Publié le Mercredi 27 octobre 2021 à 09h25.

Aux États-Unis, l’offensive des Républicains entraîne de la violence dans les conseils scolaires

Au cours des trois derniers mois, les réunions des conseils scolaires locaux aux États-Unis sont devenues le théâtre d’intenses discussions, voire de violences, alors que les parents s’opposent – parfois à coups de poing – à la fois sur les politiques de santé et sur l’enseignement des questions raciales.

Cette vague d’affrontements a commencé à l’ouverture des écoles, fin août-début septembre, alors que les parents de droite se mobilisaient contre les vaccins obligatoires, les masques obligatoires et l’enseignement de la théorie critique de la race. Dans certains cas, la police a dû être appelée pour rétablir l’ordre. Fin septembre, la National School Boards Association (association nationale des conseils d’école) a demandé au président Biden d’intervenir pour protéger les membres des conseils scolaires, et le Procureur général (ministre de la Justice) a déclaré qu’il ferait appel au FBI et à d’autres agences gouvernementales pour prévenir la violence.

La droite à l’offensive

Là où les gouverneurs républicains ont pris des arrêtés interdisant le port du masque, des parents progressistes se sont rendus aux réunions des conseils scolaires pour plaider en faveur de la vaccination, du port du masque ou, dans d’autres cas, du maintien de l’éducation sur la race et le racisme dans les programmes scolaires. Les Républicains et les personnes d’extrême droite — qui sont responsables de la plupart des violences – s’y opposent et utilisent les réunions pour promouvoir un programme de droite et pour se mobiliser en vue des prochaines élections nationales de novembre 2022, lorsque 34 sièges du Sénat et les 435 sièges de la Chambre des représentants seront à renouveler. Les militants de droite, qui se comportent souvent de manière séditieuse, crient et perturbent les réunions, créent le chaos et certains parents en viennent aux mains.

Dans le passé, les réunions des conseils scolaires étaient généralement plutôt calmes. Les États-Unis ne disposent pas d’un système éducatif national ; chacun des 50 États est responsable de ses propres politiques éducatives. Au sein de ces États, quelque 13 800 conseils scolaires locaux mettent en œuvre les politiques de l’État, administrent les écoles et disposent d’un grand pouvoir vis-à-vis des enseignantEs et des élèves. La plupart des conseils scolaires sont dominés par les entreprises locales, avec des membres issus d’une grande entreprise ayant son siège dans la ville, un propriétaire de petite entreprise, un dentiste ou un avocat local, et parfois les syndicats d’enseignantEs présentent ou soutiennent des candidatEs. Dans ce contexte, les réunions des conseils scolaires ont toujours été assez sereines, les membres du conseil, les enseignantEs et les parents débattant des questions financières et d’orientation importantes.

Champs de bataille

Aujourd’hui, les conseils scolaires sont des champs de bataille. Les Centres de contrôle des maladies (CDC) ont recommandé que les masques soient portés par les enseignants, le personnel et les élèves dans toutes les écoles. Mais des gouverneurs républicains, comme Greg Abbott au Texas et Ron DeSantis en Floride, ont pris des arrêtés interdisant aux districts scolaires d’imposer le port du masque. L’argument républicain est que les parents devraient avoir la liberté de décider s’ils veulent ou non que leurs enfants soient vaccinés ou portent un masque. Certains des parents républicains sont également des partisans de Q-Anon, qui pensent que les Démocrates, l’État profond et les élites mondiales sont des pédophiles sataniques dont le soutien au vaccin contre le Covid est un complot diabolique afin d’empoisonner le peuple américain. D’autres croient que le fondateur de Microsoft et milliardaire Bill Gates a mis des micropuces dans le vaccin pour contrôler le comportement des gens.
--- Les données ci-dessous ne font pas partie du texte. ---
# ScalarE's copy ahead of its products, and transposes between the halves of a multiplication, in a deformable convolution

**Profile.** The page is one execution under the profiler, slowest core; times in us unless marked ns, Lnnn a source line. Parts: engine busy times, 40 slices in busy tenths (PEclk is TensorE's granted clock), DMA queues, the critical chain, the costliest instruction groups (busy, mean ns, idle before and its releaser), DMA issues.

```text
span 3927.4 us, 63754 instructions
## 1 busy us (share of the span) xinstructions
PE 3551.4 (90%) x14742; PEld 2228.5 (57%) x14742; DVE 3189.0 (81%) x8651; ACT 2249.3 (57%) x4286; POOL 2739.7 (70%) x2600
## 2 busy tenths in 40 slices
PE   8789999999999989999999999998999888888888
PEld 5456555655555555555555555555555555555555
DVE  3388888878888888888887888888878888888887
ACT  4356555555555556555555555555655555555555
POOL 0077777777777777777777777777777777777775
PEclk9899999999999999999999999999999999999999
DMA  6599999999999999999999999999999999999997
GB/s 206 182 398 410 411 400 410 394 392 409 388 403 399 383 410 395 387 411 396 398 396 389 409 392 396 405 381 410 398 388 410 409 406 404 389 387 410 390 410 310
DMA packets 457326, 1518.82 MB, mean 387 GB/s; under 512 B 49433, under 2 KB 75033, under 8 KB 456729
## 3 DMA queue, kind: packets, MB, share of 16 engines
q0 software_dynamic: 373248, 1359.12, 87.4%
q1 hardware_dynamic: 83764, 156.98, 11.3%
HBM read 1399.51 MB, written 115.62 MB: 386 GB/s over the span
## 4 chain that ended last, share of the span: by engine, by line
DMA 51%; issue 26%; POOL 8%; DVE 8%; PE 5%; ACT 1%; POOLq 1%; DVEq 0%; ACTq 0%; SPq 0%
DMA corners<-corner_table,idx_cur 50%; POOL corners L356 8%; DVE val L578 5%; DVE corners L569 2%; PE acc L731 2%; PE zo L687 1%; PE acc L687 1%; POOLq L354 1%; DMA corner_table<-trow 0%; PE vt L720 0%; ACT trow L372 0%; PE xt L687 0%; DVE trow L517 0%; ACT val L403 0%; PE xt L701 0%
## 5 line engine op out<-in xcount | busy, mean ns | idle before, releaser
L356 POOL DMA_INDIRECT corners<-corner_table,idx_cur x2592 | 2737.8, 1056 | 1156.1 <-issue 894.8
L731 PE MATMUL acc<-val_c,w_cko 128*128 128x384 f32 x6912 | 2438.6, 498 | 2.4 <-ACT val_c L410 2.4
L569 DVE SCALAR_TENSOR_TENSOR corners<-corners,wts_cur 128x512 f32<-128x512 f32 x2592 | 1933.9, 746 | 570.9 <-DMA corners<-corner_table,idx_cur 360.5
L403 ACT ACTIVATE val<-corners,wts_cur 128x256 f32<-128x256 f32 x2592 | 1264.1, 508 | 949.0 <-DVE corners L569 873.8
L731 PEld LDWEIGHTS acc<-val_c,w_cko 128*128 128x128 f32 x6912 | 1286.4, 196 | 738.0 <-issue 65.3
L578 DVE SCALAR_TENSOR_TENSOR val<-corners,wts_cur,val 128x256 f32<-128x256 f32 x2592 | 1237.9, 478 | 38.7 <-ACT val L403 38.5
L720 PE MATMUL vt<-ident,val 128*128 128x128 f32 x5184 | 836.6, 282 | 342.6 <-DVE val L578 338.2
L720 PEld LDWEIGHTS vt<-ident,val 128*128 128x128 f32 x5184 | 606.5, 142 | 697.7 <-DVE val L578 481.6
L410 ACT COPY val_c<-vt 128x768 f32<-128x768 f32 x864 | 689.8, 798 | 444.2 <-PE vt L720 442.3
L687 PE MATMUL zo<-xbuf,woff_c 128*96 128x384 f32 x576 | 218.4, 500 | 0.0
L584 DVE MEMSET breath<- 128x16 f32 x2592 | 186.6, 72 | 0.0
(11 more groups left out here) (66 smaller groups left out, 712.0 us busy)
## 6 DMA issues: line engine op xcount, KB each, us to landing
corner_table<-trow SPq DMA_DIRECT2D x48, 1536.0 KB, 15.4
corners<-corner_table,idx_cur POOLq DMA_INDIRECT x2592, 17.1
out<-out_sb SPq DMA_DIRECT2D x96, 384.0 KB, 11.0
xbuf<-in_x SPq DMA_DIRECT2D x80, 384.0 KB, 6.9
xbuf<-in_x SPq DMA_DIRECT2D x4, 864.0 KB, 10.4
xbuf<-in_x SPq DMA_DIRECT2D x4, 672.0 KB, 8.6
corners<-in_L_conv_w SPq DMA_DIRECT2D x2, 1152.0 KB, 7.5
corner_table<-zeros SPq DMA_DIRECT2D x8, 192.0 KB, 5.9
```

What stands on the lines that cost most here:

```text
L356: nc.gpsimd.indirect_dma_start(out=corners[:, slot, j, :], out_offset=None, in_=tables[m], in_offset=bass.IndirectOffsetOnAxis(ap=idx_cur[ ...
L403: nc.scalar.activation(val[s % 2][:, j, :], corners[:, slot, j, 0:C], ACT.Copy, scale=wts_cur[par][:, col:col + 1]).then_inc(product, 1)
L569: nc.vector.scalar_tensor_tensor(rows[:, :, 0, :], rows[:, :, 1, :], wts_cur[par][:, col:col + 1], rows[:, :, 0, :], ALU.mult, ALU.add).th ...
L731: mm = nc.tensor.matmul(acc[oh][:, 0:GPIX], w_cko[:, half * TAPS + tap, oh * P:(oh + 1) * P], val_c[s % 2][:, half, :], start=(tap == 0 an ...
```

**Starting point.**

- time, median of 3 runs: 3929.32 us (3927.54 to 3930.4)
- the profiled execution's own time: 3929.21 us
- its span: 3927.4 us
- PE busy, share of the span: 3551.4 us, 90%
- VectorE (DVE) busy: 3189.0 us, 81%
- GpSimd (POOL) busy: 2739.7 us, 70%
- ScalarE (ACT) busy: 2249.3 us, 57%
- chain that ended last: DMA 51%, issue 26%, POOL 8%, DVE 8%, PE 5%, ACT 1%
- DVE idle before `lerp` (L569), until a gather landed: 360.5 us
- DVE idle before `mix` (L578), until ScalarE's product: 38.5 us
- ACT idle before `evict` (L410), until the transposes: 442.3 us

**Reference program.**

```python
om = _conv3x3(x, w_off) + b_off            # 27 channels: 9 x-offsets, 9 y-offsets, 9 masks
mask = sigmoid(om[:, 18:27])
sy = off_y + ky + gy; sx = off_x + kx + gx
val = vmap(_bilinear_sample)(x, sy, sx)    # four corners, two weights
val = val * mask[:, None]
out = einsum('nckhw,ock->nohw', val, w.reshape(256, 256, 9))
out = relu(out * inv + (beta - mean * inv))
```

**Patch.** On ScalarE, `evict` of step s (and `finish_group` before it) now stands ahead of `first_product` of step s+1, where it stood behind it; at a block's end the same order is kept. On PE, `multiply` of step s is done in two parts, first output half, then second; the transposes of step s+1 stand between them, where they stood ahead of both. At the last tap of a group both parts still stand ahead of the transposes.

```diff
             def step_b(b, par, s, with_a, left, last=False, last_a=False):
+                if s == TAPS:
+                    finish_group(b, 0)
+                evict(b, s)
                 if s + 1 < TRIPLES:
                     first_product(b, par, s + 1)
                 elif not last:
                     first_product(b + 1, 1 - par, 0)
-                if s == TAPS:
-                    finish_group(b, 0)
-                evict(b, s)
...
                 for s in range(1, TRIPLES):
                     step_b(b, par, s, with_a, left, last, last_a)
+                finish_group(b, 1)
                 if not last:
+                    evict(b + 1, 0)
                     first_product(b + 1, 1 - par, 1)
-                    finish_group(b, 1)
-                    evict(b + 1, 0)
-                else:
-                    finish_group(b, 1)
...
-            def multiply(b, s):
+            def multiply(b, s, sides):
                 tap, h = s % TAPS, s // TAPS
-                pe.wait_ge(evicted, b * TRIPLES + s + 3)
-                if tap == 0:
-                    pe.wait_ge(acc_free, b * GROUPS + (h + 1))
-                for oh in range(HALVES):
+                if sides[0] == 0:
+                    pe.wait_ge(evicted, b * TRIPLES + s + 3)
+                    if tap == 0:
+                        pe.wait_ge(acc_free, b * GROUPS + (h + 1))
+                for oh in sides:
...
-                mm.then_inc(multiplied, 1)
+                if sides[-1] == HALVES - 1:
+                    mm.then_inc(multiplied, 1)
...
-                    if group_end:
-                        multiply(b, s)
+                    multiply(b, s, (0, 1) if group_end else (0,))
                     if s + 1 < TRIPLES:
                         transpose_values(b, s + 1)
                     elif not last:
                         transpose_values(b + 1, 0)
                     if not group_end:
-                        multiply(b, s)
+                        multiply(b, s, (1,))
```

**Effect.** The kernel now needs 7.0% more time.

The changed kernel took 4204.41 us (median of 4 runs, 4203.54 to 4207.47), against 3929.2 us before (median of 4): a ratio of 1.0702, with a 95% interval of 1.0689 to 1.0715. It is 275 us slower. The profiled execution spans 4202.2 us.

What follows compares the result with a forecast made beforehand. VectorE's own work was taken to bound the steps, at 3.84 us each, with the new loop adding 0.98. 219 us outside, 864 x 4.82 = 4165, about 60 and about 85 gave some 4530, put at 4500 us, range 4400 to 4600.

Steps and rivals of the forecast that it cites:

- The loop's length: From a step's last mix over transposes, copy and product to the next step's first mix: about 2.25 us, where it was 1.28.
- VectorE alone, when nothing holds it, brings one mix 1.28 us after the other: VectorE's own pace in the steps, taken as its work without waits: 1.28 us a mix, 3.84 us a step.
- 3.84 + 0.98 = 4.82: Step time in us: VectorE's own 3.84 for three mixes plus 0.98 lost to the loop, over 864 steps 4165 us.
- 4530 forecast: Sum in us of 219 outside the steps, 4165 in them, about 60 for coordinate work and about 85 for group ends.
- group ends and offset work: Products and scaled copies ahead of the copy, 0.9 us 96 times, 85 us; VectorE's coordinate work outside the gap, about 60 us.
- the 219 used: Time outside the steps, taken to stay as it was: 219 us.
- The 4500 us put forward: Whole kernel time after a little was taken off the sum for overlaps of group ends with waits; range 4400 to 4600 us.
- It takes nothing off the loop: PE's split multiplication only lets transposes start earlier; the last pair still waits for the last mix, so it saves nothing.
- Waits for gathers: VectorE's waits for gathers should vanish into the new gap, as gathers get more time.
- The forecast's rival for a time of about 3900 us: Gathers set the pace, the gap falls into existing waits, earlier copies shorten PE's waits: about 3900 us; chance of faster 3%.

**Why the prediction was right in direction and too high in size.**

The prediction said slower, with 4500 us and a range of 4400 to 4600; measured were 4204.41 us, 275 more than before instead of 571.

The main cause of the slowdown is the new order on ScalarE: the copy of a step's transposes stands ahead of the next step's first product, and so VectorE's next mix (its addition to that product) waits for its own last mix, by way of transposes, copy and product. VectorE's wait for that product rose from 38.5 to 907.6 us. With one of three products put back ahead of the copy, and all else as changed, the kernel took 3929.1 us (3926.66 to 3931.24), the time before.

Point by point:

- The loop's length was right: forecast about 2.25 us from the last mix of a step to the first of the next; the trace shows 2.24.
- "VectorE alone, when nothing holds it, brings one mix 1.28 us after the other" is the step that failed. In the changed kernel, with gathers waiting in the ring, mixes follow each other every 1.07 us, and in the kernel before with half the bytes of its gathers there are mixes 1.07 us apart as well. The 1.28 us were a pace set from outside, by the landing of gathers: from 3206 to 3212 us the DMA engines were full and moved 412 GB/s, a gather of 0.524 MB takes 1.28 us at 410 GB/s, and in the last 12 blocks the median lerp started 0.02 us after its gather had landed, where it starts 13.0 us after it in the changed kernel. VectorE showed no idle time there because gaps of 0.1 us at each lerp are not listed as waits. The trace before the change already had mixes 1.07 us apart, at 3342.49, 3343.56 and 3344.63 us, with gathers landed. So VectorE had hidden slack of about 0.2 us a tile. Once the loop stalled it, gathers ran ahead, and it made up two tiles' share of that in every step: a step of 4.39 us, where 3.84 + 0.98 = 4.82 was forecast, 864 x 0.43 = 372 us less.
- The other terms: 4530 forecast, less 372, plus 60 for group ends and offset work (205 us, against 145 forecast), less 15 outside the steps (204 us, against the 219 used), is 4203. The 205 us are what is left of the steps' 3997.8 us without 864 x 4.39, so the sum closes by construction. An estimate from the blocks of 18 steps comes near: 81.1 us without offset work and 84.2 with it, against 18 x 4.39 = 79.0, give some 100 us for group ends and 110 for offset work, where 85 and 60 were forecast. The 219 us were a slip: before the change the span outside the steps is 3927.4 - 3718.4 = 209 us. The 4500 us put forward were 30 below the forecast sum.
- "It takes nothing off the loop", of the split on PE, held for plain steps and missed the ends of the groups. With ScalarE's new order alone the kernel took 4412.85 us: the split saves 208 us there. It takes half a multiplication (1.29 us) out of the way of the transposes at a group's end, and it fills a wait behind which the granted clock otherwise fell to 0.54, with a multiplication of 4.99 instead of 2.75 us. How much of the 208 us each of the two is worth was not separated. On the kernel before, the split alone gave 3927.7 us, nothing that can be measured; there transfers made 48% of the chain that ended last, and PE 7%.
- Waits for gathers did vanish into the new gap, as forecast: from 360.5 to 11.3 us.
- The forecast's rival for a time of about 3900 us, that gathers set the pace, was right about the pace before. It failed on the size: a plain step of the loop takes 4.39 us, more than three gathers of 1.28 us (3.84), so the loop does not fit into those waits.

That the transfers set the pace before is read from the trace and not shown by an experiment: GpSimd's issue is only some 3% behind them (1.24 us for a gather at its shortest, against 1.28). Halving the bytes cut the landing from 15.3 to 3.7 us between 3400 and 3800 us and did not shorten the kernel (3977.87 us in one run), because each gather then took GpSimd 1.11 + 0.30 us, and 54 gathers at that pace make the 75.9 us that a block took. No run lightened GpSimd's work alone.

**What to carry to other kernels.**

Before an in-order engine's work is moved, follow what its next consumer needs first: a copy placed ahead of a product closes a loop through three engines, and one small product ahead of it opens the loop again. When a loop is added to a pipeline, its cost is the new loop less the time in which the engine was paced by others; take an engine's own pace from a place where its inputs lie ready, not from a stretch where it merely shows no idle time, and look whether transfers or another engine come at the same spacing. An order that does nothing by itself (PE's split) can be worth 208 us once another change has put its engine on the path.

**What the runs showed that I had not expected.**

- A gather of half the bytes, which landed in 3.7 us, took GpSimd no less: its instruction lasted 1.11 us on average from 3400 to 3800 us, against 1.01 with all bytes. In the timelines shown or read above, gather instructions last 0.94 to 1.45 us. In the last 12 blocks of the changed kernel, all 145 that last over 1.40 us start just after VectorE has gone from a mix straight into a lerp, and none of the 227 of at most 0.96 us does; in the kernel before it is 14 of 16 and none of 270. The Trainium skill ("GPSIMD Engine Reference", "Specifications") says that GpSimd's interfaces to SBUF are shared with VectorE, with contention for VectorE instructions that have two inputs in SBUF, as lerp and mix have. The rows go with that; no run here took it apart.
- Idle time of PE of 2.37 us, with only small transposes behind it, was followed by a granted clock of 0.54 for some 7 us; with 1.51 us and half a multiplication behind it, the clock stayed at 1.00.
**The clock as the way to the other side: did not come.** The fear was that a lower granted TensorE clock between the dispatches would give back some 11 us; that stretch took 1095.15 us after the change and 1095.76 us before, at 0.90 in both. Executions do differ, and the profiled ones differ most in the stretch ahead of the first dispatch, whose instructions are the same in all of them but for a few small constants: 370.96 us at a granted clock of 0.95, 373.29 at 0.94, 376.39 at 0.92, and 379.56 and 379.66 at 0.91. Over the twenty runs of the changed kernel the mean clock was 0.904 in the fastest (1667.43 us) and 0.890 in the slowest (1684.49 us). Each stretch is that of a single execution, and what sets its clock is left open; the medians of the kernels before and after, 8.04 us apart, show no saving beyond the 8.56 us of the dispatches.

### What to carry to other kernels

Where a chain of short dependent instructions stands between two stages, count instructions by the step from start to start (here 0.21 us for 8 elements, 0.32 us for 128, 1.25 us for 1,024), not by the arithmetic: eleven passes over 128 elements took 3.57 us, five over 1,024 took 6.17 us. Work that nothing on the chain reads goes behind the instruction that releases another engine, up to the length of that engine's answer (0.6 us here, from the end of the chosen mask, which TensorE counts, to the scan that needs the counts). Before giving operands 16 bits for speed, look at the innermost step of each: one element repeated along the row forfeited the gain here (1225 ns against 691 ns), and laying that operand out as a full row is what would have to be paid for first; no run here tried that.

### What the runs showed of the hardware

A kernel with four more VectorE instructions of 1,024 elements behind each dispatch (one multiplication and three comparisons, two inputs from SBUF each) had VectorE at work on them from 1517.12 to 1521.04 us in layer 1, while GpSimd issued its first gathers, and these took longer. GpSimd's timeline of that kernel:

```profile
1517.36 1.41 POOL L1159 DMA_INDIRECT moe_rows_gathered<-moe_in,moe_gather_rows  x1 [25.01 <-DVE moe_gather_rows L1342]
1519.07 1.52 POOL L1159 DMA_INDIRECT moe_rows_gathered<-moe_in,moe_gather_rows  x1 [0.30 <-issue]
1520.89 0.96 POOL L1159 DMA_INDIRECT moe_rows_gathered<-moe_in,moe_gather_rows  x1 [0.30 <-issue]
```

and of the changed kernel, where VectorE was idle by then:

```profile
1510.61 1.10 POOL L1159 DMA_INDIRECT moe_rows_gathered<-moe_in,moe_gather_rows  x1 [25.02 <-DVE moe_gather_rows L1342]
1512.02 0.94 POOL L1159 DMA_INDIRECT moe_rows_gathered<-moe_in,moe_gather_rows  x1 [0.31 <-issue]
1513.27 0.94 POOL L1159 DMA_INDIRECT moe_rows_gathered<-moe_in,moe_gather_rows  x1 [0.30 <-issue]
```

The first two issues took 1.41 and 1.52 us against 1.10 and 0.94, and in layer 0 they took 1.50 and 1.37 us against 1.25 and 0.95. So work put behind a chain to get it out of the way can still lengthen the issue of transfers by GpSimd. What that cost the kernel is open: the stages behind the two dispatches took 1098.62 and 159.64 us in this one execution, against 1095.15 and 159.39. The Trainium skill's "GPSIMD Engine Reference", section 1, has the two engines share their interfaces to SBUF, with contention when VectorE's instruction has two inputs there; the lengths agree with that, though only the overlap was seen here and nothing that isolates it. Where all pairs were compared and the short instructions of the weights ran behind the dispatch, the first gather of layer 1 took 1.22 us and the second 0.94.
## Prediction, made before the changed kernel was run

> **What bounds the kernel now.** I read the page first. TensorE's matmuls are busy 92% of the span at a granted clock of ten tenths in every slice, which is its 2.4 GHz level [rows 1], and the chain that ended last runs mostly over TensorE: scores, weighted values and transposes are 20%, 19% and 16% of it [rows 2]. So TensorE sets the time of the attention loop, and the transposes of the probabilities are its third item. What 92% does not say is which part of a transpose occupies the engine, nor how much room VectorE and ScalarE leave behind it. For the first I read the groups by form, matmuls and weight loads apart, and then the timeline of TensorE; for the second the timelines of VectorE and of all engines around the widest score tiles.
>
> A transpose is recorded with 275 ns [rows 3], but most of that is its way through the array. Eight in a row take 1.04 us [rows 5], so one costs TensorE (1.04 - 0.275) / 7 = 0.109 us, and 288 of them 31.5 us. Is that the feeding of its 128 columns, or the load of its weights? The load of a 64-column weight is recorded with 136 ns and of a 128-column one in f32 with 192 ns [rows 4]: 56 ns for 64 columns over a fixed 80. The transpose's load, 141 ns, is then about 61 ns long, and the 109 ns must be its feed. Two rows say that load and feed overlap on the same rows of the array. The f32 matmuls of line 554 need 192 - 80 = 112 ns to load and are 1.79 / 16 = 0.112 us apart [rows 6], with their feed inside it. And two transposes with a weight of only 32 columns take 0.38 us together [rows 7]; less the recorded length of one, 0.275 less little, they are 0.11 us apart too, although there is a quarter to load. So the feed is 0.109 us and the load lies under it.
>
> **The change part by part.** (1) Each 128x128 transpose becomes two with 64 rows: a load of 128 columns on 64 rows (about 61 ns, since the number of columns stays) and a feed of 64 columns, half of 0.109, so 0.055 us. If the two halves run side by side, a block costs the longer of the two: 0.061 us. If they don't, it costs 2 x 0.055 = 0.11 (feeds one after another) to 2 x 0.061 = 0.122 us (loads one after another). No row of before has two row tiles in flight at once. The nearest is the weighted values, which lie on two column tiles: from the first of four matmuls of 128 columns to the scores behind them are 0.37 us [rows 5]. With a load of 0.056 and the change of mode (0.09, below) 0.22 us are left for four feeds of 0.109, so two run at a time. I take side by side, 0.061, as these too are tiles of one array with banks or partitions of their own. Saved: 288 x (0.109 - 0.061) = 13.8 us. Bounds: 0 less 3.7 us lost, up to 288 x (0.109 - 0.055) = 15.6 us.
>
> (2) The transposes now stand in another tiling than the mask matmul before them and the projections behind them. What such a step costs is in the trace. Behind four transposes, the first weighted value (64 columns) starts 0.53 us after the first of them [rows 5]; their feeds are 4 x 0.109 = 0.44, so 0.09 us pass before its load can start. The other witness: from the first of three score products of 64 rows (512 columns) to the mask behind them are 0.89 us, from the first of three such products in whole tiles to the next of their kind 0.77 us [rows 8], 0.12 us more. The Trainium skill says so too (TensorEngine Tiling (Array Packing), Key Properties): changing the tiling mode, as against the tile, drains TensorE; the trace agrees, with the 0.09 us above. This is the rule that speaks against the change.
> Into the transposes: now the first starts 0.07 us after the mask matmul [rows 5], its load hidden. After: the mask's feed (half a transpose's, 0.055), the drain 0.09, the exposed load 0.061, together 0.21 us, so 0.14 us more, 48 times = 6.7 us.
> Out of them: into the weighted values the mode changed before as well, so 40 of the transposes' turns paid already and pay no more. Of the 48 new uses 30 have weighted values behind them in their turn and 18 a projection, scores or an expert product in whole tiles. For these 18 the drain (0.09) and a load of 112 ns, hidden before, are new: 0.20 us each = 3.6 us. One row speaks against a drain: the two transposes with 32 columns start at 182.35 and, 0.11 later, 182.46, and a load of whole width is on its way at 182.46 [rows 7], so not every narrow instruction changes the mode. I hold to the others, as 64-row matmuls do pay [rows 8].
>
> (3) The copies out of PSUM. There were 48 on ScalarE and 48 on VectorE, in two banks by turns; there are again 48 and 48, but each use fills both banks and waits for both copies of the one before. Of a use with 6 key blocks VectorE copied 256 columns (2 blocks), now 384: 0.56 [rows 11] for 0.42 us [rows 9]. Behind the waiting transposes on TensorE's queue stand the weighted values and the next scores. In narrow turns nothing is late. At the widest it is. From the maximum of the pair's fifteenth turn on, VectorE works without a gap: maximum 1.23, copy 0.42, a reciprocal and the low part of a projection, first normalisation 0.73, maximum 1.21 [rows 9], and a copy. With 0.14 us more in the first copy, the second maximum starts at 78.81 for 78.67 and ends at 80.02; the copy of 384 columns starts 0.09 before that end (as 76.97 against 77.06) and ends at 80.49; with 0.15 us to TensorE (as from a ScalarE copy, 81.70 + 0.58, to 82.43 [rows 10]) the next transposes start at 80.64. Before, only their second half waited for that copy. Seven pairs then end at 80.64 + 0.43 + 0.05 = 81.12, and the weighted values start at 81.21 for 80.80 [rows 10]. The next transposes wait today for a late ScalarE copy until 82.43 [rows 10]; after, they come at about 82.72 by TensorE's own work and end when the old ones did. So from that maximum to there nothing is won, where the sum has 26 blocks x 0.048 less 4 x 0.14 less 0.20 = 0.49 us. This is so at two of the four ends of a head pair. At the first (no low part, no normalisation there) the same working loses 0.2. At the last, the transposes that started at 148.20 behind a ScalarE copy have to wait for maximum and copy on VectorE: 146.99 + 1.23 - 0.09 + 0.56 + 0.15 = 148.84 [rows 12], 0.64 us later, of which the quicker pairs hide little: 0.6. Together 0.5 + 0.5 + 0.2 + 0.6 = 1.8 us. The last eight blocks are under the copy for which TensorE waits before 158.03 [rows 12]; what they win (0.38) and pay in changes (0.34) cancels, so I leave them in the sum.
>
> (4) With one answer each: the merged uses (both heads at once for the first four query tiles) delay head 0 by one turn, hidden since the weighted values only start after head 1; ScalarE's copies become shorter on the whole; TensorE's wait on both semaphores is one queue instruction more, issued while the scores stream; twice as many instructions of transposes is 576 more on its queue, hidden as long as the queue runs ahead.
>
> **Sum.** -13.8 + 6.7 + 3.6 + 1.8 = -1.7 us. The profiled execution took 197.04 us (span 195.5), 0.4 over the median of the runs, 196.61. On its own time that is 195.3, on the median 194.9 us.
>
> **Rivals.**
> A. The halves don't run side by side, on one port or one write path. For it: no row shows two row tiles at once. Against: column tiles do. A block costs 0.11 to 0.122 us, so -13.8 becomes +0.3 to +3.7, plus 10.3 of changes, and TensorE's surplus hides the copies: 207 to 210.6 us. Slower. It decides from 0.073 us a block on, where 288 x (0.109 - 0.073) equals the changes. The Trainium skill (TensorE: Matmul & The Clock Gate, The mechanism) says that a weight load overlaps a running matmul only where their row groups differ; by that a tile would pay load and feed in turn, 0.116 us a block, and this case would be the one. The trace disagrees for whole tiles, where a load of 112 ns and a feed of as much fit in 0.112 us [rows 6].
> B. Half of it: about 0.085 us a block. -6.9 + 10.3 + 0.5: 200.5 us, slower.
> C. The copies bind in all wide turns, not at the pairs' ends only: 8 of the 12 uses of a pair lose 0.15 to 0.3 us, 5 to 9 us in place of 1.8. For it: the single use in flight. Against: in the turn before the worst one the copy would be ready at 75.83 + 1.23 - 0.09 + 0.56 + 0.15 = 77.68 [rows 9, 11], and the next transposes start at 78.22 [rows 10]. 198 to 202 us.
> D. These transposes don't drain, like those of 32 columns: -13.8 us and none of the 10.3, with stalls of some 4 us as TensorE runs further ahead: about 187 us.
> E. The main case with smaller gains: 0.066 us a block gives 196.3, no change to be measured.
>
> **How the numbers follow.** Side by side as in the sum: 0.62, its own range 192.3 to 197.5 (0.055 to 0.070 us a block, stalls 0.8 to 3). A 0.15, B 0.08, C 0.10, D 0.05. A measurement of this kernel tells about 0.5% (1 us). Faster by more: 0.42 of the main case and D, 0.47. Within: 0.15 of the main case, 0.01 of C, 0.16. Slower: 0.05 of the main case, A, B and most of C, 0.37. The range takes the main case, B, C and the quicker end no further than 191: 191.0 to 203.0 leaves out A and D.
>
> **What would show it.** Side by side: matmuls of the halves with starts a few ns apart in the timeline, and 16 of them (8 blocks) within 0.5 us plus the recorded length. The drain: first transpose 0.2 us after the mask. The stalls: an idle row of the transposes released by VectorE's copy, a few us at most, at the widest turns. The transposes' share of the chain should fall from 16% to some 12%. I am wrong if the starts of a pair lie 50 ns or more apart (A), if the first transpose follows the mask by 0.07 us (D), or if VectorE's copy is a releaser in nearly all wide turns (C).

Q-Anon a appelé les Républicains à prendre le contrôle des commissions scolaires locales dans le cadre d’une stratégie politique plus large visant à combattre les « satanistes ».

Les Républicains ont également mobilisé les parents blancs pour demander que l’on interdise aux enseignants d’enseigner la théorie critique de la race (une analyse du racisme structurel) ou d’enseigner tout simplement la race, en faisant valoir que les enseignantEs accusent tous les Blancs d’être racistes. Huit États ont déjà interdit l’enseignement de la théorie critique de la race, tandis qu’une douzaine d’autres législatures d’État envisagent une telle interdiction. De nombreux parents noirs et progressistes affirment au contraire que l’enseignement de l’histoire de la race et du racisme, ainsi que du rôle du racisme structurel dans la société, est une partie essentielle de l’éducation.

Les batailles au sein des commissions scolaires pourraient jouer un rôle important dans les élections au Congrès de 2022 et, au-delà, dans la perspective d’un possible retour de Donald Trump à la présidence en 2024.